Riset CHED ITB-AD Singgung Regulasi Pelarangan Jual Rokok Batangan

Ilustrasi rokok (picture-alliance/dpa/APA/H. Fohringer).

Selasa, 14 Maret 2023 – 23:34 WIB

VIVA Nasional – Dalam kurun waktu 30 tahun terkahir, prevalensi perokok di Indonesia dipandang masih cenderung stagnan.

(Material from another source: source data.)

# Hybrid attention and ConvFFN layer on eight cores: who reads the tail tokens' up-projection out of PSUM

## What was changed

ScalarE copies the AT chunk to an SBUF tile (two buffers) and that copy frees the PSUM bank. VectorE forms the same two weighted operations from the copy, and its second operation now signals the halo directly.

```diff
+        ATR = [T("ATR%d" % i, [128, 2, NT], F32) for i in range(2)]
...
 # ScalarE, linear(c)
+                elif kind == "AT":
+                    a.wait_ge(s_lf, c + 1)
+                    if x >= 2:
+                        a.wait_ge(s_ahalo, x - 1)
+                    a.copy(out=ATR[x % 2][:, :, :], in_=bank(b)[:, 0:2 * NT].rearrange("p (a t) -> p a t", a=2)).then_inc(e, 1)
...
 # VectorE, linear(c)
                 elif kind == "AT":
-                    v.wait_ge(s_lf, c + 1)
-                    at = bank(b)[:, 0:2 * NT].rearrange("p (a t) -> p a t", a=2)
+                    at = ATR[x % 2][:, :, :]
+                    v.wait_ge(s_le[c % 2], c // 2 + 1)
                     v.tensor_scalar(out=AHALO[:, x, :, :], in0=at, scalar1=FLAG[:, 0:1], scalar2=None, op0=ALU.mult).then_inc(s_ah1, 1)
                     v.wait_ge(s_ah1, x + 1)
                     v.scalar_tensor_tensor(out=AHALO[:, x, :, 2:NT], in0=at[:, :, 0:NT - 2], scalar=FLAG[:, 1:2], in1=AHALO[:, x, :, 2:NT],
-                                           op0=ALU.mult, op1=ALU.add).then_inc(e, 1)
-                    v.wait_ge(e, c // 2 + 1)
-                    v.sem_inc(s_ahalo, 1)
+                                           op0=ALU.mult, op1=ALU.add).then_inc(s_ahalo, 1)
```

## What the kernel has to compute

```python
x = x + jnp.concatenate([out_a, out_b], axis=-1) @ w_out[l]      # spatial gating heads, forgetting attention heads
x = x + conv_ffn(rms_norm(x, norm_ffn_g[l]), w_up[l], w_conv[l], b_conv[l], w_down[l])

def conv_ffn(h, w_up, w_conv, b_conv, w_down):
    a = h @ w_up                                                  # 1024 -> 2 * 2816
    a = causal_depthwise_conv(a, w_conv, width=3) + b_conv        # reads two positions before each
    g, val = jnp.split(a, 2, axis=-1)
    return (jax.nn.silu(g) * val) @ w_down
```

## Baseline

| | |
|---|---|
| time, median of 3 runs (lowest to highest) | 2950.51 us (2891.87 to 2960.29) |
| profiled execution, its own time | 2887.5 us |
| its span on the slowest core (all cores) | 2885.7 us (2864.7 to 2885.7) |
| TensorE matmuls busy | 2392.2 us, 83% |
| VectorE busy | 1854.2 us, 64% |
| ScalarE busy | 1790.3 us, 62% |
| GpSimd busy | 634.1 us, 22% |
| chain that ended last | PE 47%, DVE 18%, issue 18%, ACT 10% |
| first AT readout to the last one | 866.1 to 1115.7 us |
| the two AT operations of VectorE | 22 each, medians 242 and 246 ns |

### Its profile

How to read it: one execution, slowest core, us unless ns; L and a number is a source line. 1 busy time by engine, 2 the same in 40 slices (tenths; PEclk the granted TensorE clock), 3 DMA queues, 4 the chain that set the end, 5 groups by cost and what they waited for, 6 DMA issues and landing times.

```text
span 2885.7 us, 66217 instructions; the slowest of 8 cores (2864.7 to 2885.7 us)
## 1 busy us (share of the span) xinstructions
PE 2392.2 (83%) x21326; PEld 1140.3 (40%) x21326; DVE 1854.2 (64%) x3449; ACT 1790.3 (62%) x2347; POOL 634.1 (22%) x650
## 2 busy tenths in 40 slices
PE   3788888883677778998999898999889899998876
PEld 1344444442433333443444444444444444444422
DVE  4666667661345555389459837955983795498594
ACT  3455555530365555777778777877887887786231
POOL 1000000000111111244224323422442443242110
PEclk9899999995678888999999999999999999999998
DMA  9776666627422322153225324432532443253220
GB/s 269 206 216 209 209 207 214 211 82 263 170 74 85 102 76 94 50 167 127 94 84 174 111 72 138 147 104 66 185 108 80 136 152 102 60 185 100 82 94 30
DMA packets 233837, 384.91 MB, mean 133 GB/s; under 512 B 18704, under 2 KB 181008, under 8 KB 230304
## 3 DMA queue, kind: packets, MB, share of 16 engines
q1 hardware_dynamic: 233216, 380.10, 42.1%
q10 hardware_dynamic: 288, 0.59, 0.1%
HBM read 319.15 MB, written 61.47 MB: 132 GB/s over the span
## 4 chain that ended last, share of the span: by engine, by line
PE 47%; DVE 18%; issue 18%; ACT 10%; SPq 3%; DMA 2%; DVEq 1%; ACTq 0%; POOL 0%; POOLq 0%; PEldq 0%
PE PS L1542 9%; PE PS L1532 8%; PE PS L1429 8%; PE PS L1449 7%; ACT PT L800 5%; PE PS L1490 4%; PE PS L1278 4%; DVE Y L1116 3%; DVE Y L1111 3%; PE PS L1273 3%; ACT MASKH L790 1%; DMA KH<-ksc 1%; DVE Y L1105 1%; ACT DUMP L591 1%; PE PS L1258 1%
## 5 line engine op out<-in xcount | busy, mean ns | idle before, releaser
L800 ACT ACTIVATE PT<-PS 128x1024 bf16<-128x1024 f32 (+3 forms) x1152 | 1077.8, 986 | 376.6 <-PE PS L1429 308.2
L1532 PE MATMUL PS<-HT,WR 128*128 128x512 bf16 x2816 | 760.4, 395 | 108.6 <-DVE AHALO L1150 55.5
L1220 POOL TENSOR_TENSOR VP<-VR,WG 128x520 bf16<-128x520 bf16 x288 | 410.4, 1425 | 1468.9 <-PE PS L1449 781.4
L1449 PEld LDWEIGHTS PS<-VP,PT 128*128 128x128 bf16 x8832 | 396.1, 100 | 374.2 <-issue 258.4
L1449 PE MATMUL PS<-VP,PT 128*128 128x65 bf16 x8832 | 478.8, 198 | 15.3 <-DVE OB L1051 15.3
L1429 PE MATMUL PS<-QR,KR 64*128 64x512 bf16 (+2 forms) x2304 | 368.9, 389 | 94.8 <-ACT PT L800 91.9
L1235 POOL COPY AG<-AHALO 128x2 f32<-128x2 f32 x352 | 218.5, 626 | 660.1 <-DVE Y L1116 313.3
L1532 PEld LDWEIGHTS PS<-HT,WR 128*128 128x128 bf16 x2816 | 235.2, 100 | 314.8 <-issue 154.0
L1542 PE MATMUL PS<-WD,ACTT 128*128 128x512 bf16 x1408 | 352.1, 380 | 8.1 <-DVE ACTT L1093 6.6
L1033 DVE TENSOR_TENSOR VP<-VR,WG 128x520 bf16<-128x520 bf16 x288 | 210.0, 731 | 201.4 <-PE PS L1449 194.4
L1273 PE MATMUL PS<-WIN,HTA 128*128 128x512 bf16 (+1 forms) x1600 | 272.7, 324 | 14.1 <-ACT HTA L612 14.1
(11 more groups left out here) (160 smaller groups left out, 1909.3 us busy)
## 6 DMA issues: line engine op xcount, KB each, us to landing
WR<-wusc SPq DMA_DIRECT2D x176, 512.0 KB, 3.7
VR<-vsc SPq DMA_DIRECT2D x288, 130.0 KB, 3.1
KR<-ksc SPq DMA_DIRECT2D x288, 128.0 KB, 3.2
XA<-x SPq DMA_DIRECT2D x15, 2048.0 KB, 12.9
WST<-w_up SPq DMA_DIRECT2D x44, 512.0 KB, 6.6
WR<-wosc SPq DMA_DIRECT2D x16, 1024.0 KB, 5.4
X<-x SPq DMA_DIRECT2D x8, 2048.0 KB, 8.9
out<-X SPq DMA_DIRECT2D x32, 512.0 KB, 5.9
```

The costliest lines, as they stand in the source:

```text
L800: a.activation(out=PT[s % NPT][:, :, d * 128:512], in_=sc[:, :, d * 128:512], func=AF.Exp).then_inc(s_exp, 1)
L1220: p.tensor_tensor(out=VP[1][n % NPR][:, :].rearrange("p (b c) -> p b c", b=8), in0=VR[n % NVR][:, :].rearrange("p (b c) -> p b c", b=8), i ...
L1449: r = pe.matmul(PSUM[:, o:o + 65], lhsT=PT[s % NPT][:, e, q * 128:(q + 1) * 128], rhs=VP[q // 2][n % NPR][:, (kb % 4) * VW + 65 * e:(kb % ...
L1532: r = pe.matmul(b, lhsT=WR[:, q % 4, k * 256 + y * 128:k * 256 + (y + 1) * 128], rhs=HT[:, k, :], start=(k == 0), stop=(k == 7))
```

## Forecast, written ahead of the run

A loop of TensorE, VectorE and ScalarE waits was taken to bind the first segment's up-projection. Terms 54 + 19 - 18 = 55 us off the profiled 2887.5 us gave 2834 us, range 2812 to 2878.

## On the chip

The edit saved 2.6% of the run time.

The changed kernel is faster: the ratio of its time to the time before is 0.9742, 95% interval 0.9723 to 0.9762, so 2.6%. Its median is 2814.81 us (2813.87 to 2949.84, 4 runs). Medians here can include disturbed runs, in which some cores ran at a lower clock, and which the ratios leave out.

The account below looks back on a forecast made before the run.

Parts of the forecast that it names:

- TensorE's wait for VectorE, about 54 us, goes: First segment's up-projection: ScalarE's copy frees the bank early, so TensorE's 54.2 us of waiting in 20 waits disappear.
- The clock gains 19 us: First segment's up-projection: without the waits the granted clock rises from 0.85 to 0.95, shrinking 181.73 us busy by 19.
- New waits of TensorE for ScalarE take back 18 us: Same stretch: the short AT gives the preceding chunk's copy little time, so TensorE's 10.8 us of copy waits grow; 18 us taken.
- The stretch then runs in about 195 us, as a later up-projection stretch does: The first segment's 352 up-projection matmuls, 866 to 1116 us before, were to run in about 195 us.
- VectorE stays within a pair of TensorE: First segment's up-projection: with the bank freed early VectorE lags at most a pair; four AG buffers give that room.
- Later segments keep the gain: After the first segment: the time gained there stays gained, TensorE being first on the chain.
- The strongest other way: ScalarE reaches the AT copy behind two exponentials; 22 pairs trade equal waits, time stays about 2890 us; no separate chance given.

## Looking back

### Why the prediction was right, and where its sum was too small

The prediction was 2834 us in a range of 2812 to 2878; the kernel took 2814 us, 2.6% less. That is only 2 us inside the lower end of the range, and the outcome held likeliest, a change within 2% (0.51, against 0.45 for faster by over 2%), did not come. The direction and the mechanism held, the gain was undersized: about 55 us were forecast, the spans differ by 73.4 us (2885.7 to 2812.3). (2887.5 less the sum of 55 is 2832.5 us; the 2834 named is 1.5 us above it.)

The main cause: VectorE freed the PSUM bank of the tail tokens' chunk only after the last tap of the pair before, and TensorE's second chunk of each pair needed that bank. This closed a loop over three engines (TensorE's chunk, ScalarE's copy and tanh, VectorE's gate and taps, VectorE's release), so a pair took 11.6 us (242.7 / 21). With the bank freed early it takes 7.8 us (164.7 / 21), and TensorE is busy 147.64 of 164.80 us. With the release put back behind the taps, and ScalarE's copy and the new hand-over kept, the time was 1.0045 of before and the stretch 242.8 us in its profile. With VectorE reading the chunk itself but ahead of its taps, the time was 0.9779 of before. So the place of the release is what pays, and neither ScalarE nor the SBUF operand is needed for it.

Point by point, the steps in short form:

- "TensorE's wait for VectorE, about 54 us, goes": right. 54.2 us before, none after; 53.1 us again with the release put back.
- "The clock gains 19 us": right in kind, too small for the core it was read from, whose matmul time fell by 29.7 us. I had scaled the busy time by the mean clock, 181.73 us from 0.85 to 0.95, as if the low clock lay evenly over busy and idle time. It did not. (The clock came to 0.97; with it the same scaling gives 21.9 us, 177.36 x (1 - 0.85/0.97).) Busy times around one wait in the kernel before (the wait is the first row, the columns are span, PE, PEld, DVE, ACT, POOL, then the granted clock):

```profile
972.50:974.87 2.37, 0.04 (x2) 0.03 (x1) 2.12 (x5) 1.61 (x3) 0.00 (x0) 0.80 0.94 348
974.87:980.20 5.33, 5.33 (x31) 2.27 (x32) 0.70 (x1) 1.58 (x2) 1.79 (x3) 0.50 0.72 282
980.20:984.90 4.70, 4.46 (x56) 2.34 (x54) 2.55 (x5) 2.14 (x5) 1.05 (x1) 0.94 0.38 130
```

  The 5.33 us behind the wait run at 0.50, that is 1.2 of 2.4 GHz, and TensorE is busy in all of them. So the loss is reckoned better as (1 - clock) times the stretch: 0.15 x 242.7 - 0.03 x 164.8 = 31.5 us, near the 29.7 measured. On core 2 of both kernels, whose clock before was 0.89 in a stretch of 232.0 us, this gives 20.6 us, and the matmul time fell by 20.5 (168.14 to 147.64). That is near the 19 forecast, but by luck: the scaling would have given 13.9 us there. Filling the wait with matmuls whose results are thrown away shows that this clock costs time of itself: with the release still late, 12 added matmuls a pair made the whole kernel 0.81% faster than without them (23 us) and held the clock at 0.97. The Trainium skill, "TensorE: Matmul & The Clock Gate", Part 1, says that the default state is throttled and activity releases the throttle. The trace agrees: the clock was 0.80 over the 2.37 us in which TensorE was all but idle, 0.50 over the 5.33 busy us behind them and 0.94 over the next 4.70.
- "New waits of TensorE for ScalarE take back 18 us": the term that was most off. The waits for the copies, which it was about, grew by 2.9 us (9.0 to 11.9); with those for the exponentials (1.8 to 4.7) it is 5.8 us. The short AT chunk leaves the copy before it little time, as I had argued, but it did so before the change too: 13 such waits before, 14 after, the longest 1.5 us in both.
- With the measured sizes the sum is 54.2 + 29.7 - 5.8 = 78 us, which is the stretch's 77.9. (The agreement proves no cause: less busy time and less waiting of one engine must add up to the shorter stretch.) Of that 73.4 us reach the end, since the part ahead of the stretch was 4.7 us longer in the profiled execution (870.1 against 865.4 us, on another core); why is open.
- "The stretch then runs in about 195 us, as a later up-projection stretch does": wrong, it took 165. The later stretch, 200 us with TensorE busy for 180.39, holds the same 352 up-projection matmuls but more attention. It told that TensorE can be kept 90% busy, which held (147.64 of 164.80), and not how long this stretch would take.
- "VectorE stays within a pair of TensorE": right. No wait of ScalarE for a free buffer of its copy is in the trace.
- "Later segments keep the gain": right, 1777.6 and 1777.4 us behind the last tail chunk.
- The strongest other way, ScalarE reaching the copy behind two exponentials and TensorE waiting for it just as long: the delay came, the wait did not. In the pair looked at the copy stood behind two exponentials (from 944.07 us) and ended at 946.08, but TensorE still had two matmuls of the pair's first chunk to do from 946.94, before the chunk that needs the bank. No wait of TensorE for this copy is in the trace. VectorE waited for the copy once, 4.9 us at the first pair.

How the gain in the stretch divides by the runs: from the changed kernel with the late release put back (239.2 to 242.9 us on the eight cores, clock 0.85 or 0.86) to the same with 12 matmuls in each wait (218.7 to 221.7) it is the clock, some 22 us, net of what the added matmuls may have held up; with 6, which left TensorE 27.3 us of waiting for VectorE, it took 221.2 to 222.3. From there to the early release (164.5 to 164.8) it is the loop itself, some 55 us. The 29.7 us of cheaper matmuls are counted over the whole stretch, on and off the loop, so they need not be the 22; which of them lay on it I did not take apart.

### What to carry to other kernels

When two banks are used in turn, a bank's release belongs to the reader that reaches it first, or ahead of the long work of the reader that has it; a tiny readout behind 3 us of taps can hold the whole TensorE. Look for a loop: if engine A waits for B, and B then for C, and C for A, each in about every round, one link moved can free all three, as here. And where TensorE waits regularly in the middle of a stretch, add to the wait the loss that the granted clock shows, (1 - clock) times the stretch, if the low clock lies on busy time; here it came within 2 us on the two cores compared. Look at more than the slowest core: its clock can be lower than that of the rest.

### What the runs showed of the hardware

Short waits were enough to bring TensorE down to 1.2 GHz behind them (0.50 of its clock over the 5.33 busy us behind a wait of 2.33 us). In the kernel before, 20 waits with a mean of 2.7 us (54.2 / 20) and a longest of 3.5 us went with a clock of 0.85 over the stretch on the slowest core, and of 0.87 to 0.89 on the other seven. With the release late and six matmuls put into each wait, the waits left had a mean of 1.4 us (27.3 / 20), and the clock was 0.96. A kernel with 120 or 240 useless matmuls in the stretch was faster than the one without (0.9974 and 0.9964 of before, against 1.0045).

Padahal banyak negara yang telah turun prevalensi perokoknya. 

Pajak tembakau atau biasa disebut CHT (Cukai Hasil Tembakau), sebagai variabel fiskal yang diharapkan dapat mengendalikan harga transaksi pasar dan menurunkan konsumsi rokok masyarakat pun pada kenyataannya tidak berdaya. 

Demikian hasil riset Center of Human and Economic Development (CHED), Institut Teknologi dan Bisnis Ahmad Dahlan, Jakarta (ITB-AD). 

Tim Peneliti CHED ITB-AD, Diyah Hesti Kusumawardani, menuturkan pemerintah Indonesia dari tahun 2012 hingga 2024 sebenarnya sudah menaikan pajak cukai tembakau dan harga jual eceran (HJE) tembakau, kecuali pada tahun pemilu yaitu tahun 2014 dan 2019. 

Namun jumlah perokok di Indonesia justru meningkat dari 1990-2019 menjadi 25-50 %. 

Selain itu, kata Diyah, kenaikan pajak yang diharapkan bisa mengurangi perdagangan gelap, tidak berarti menghilangkan perdagangan gelap itu sendiri. 

Sebab, salah satu kerugian dari kenaikan pajak dan harga tembakau adalah munculnya rokok illegal yang berakibat pada peralihan ke produk rokok illegal dan subtitusi yang lebih murah (HTP yang lebih rendah).

Halaman Selanjutnya

Meskipun pemerintah sudah memutuskan untuk menaikkan cukai rokok dengan kenaikan rata-rata sebesar 10 % berlaku tahun 2023 dan 2024. Namun, kekosongan regulasi ihwal pelarangan penjualan rokok batangan masih sangat diperlukan.